During inflammation different type of anti-inflammatory molecules and MHC restricted molecules produces by different cells including Heat Shock Proteins (HSPs) is expressed nearly in all prokaryotic and eukaryotic cells. It is phyllogenetically highly conserved molecule performing important function in folding, refolding and translocation of protein molecules [7]. HSP is expressed inducibly as well as constitutively upon stimulation by different cell damaging stimuli and protects the cell from the subsequent damage. There are different types of HSPs and among all Hsp70 is highly conserved [8] and immunogenic capable for inducing antibody production and T cell activation. The Hsp70 plays an important role in antigen presentation and cross presentation of tumor antigen [9,10]. It stimulates macrophages which are the most abundant cell population at the tumor site. Now a day, it is emerging as biochemical regulators of cell growth, apoptosis, protein homeostasis and cellular targets of peptides.
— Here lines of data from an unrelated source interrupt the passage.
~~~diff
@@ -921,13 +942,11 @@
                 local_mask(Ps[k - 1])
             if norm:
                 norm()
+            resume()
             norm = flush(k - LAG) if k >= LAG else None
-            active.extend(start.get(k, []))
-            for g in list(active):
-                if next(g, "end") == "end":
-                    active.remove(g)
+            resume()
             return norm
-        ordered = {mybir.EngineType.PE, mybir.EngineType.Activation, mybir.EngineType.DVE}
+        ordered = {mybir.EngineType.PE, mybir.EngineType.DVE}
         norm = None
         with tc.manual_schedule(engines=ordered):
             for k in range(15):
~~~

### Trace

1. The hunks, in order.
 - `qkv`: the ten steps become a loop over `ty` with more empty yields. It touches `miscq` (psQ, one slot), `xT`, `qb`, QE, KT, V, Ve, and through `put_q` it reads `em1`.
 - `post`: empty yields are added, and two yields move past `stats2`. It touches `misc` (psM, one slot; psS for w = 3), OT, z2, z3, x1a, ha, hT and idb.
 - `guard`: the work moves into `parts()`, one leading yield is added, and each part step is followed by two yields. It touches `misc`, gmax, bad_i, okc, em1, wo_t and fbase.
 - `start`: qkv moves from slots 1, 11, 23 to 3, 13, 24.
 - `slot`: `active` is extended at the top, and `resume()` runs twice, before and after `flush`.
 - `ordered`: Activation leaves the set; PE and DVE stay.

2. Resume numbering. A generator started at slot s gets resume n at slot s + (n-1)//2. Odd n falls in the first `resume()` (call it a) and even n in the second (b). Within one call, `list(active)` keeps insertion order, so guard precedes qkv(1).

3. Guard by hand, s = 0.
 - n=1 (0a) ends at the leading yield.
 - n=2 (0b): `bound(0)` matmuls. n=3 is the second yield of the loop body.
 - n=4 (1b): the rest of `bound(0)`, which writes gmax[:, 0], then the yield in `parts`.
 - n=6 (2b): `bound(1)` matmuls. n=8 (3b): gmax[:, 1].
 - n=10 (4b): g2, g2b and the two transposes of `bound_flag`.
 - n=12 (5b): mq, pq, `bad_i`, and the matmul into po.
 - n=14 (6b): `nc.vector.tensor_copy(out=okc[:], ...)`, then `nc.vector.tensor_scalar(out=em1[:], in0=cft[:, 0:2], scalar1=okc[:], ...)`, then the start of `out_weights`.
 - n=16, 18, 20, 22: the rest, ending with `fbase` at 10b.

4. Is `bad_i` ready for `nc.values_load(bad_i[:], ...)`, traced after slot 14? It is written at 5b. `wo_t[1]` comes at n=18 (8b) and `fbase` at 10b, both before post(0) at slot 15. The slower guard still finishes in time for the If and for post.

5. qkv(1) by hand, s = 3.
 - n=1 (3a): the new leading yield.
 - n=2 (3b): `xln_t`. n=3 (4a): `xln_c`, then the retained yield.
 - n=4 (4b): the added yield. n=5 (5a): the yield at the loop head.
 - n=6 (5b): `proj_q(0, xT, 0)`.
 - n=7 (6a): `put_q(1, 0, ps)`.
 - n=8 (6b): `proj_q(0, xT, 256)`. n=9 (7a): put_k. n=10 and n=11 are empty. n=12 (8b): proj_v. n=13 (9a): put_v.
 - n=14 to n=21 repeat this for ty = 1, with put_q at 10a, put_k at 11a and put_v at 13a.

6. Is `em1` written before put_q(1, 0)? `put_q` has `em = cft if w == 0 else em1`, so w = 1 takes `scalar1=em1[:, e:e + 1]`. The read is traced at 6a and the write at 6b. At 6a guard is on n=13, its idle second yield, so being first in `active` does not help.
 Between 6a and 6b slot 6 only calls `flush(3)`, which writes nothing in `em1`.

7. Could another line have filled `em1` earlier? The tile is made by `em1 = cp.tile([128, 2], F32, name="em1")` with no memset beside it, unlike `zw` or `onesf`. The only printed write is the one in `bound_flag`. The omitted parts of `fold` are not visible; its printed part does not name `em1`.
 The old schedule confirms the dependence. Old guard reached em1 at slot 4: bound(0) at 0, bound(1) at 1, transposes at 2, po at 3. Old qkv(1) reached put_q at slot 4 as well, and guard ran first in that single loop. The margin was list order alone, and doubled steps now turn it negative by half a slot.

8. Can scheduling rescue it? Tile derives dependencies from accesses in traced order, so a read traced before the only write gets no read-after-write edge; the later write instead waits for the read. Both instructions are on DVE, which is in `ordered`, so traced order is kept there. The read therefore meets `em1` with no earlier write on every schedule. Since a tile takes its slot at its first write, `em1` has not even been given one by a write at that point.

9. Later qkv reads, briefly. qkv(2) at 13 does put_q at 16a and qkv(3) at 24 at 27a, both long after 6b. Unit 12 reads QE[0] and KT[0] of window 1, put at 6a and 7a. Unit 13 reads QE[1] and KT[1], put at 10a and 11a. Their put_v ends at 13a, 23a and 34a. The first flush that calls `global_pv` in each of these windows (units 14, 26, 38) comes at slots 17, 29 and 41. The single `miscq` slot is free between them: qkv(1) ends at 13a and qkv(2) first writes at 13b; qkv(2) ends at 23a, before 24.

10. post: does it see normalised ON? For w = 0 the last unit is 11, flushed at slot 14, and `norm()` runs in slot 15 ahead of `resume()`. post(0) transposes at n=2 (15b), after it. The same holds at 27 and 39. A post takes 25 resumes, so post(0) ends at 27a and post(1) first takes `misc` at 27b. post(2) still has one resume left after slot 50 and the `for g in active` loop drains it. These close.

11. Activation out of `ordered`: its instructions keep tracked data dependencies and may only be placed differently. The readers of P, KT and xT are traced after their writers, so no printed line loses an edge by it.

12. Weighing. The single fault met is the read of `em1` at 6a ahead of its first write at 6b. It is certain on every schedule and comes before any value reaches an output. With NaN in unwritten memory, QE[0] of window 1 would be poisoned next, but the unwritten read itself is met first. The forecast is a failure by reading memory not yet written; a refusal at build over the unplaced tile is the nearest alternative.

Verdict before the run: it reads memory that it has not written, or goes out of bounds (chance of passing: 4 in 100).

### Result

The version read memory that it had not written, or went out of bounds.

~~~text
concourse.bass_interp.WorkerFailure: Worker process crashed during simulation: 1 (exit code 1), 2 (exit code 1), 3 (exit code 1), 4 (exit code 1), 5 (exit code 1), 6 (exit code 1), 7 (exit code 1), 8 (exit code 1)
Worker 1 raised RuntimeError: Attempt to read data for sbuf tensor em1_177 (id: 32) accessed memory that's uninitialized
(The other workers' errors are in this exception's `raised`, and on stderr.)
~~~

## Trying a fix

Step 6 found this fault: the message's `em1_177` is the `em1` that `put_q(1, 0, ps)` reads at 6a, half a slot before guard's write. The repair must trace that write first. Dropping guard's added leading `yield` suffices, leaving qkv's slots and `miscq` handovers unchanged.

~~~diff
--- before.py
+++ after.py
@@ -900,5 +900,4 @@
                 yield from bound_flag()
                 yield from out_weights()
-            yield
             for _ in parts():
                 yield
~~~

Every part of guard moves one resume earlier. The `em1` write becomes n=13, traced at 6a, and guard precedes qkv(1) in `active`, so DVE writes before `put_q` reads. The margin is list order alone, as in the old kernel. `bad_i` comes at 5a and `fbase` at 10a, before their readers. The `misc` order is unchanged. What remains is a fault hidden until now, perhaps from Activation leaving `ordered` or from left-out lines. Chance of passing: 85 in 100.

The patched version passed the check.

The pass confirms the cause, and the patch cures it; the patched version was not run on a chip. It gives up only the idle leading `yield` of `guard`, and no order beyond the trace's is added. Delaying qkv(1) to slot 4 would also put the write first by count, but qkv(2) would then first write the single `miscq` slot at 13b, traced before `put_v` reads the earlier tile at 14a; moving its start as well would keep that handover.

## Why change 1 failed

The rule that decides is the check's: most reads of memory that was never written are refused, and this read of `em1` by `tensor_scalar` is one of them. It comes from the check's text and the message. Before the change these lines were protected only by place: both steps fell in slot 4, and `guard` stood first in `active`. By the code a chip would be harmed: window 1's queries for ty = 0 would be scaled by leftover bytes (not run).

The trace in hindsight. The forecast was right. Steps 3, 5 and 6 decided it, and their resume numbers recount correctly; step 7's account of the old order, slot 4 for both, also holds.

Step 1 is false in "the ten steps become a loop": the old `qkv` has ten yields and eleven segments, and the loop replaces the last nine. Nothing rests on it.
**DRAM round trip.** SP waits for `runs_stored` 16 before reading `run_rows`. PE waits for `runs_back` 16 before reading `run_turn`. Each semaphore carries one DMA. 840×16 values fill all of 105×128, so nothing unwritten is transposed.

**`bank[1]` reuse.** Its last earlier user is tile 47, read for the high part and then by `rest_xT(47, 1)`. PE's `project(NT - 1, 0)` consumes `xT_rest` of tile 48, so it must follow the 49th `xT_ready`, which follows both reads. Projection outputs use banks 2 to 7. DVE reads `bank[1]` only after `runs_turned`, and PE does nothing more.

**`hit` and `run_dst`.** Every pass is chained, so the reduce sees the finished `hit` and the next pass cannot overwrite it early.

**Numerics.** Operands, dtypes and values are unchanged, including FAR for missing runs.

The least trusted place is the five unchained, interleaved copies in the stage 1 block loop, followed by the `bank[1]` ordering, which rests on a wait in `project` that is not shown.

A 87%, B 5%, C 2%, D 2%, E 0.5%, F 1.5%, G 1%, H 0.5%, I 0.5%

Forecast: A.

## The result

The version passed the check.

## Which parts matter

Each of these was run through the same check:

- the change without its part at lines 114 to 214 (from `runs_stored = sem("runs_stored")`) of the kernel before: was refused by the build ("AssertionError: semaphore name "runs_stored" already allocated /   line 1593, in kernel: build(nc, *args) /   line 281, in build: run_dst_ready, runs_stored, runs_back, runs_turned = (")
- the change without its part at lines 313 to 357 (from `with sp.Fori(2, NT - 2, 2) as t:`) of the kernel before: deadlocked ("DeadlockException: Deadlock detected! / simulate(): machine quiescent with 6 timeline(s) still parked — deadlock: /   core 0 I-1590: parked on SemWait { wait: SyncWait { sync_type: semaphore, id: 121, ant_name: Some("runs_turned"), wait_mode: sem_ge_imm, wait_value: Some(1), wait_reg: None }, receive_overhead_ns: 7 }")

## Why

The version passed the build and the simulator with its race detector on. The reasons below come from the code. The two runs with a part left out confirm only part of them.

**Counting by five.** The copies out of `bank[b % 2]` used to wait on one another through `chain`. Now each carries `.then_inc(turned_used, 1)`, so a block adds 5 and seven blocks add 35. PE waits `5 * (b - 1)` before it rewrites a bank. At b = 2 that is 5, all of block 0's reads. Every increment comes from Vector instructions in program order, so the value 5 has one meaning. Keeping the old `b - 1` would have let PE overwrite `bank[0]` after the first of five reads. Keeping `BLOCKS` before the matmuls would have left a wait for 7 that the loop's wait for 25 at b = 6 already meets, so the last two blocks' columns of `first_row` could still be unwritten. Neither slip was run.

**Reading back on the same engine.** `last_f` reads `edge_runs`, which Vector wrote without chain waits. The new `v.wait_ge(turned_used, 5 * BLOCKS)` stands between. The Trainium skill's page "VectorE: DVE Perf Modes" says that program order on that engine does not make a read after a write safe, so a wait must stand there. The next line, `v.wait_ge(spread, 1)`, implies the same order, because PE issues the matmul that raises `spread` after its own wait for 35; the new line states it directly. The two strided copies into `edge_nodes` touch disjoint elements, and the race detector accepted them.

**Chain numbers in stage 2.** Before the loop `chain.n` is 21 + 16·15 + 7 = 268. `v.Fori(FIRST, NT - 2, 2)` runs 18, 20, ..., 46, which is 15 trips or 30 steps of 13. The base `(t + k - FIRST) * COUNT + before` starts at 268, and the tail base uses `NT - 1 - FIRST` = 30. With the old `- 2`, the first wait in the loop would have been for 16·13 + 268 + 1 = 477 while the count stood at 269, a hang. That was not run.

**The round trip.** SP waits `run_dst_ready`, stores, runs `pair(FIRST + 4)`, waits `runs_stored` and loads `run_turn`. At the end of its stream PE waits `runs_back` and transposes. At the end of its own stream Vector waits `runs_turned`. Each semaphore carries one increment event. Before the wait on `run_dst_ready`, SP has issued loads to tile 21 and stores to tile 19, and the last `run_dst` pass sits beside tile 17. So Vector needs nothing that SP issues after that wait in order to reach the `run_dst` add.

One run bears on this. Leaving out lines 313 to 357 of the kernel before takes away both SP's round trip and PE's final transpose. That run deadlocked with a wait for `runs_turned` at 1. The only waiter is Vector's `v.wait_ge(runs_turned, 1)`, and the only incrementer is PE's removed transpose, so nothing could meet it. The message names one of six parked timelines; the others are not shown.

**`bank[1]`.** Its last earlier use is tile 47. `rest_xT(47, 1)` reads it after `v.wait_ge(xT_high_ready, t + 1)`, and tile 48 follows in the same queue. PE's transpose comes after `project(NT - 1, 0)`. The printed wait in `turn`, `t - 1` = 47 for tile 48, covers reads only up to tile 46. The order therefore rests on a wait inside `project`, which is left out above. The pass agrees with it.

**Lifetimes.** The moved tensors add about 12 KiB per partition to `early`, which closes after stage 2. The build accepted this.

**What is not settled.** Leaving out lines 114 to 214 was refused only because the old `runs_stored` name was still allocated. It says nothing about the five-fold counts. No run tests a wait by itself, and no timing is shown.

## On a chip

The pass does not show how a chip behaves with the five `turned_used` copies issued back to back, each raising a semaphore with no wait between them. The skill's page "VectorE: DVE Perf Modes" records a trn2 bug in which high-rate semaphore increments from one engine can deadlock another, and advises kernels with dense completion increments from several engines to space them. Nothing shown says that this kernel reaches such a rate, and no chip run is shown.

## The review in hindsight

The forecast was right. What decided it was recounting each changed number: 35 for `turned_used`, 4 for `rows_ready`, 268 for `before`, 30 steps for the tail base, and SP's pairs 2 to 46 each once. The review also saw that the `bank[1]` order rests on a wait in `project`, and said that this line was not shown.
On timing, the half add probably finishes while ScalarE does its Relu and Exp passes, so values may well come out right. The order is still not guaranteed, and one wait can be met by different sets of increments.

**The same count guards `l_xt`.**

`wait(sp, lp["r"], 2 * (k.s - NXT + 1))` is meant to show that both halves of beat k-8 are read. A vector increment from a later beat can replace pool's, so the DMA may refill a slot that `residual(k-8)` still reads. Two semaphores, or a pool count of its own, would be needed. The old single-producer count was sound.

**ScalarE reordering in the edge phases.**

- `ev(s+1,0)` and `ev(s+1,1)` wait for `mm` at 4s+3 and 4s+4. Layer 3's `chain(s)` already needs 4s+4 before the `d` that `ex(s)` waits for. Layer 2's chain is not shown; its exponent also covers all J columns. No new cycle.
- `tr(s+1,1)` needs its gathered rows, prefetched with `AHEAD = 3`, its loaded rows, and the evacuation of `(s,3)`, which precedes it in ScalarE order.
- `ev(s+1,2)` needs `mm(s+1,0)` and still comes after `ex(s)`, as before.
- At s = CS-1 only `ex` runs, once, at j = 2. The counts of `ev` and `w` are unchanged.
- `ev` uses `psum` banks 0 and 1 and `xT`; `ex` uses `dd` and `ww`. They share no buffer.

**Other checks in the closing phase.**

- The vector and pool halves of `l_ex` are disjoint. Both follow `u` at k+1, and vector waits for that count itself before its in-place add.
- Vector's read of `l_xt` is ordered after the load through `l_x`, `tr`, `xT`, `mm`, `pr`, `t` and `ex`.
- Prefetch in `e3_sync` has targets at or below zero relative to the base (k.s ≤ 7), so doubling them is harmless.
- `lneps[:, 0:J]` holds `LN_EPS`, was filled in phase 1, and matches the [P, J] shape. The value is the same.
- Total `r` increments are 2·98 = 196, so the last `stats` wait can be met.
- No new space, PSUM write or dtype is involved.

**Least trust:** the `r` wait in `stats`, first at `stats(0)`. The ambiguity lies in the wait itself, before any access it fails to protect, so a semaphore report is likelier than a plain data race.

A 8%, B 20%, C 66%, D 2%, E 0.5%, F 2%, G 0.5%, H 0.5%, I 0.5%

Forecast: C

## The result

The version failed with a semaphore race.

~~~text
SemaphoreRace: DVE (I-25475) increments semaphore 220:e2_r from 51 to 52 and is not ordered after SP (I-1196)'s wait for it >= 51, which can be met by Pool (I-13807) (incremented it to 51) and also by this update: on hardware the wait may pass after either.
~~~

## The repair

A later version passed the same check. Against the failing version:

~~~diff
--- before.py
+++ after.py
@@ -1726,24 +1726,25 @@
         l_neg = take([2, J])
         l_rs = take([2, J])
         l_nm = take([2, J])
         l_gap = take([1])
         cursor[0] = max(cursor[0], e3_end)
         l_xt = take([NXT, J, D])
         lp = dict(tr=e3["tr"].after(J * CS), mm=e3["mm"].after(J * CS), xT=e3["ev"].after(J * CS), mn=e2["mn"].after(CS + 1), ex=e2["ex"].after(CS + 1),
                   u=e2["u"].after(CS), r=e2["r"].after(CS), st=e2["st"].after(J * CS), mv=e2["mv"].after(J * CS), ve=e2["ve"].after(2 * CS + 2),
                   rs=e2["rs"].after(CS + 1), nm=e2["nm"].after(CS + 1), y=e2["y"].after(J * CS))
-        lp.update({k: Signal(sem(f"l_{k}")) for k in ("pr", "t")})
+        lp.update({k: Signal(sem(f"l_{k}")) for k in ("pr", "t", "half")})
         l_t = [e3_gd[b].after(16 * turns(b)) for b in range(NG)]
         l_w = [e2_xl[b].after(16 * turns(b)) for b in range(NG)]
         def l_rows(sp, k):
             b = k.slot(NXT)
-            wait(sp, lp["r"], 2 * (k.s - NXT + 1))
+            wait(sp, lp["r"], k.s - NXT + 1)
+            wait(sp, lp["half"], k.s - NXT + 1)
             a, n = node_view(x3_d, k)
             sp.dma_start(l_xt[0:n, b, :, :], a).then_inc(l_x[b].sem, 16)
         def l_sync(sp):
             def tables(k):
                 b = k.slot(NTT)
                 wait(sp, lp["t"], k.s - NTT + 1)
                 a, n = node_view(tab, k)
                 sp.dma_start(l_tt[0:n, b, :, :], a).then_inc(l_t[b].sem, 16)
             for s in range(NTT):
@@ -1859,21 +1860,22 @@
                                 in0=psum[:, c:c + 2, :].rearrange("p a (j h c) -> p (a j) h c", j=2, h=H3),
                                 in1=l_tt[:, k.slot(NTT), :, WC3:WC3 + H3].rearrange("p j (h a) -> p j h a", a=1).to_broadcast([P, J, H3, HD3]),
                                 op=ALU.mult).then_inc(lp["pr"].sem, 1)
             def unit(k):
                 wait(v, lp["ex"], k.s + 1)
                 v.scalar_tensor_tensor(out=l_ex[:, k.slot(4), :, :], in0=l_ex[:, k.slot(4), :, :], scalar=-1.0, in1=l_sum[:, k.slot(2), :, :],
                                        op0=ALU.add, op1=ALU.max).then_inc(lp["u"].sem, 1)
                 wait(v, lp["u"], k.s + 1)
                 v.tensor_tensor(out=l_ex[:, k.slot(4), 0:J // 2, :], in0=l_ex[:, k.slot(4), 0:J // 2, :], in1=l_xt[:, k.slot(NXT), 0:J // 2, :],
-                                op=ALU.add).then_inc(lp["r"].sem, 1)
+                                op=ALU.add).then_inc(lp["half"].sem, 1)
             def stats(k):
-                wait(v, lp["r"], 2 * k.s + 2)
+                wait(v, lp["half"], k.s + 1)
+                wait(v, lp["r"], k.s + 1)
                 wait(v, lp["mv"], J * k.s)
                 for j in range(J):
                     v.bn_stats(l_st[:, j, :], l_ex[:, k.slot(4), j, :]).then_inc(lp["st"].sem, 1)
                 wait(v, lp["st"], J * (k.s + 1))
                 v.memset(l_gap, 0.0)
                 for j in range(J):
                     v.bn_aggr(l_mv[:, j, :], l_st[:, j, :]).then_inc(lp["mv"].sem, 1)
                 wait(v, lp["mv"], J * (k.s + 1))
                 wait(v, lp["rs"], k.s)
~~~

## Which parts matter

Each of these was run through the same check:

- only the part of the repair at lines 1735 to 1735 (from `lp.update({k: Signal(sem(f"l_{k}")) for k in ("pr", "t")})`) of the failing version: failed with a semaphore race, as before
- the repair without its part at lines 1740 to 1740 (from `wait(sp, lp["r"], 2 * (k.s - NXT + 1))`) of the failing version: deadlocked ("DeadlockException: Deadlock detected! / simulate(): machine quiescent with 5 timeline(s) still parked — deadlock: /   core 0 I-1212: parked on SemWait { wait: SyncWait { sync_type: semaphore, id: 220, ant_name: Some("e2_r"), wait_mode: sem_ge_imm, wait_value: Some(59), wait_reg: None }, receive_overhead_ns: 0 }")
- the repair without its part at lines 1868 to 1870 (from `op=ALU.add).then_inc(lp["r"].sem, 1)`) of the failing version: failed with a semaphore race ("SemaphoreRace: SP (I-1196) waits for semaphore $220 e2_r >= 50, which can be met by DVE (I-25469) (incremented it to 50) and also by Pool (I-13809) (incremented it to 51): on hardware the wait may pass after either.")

Numerous studies have demonstrated that Hsp70-peptides derived from a tumor cell can elicit cancer-specific immunity against the same tumor by virtue of their ability to bind tumor-specific peptides [11]. It has been observed that Hsp70 preparations derived from normal tissues do not elicit tumor immunity, but the immunity elicited by Hsp70-peptides complex has been shown only due to antigenic peptides associated with it. Further studies indicate that immunity against tumor elicited by immunization with HSP peptide complexes, including Hsp70 and gp96 family is mediated by CD8+ T lymphocytes, and its mechanism involves MHC-I class molecule restricted response which is required to channel the peptides into class I presentation pathway[12].

The surfaces of macrophages and monocytes are covered in ruffles and micrivilli, and small surface blebs which helps macrophage locomotion, adherence to endothelial cell, endocytosis of antigens. It has been reported that ruffling structures of cell membrane of macrophage extend after activation with Biologic Response Modifiers (BRM), which includes LPS, lipoprotein, cytokines, PMA, PGE2, nucleic acids etc [13] .Recently, it has been shown that heat shock proteins (HSPs) are able to activate macrophages to induce the production of specific and non-specific effectors molecules and extend surface blebs of macrophage [14-16].

In the present study, an investigate have shown that how Hsp70 was isolated and purified from DL cells isolated from tumor bearing mice and their effect on pseudopodial expression in normal and tumor associated macrophages has been studied.